Available records:
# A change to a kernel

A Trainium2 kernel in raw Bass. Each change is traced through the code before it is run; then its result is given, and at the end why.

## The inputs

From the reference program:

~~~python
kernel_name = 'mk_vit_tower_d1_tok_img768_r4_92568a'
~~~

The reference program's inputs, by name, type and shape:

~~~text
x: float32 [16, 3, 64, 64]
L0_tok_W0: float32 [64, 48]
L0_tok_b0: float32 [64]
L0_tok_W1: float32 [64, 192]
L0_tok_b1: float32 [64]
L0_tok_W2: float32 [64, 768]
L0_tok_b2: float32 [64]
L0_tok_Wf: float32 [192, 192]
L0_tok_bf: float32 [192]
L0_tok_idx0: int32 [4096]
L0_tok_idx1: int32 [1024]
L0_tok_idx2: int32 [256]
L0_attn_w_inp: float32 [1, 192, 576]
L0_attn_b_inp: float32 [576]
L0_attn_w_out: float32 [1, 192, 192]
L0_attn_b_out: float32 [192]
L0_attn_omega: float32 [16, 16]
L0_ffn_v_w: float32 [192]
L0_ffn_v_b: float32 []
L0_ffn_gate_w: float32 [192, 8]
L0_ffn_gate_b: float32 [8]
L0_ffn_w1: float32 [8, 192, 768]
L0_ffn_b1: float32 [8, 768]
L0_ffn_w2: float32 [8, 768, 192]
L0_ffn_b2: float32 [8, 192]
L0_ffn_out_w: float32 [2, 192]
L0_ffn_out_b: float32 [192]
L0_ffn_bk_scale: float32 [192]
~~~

Task directions: Give again, exactly as written, every line from the first one above through the line that has "L0_tok_b0: float32 [64]" in it.

Finished exercise:
# A change to a kernel

A Trainium2 kernel in raw Bass. Each change is traced through the code before it is run; then its result is given, and at the end why.

## The inputs

From the reference program:

~~~python
kernel_name = 'mk_vit_tower_d1_tok_img768_r4_92568a'
~~~

The reference program's inputs, by name, type and shape:

~~~text
x: float32 [16, 3, 64, 64]
L0_tok_W0: float32 [64, 48]
L0_tok_b0: float32 [64]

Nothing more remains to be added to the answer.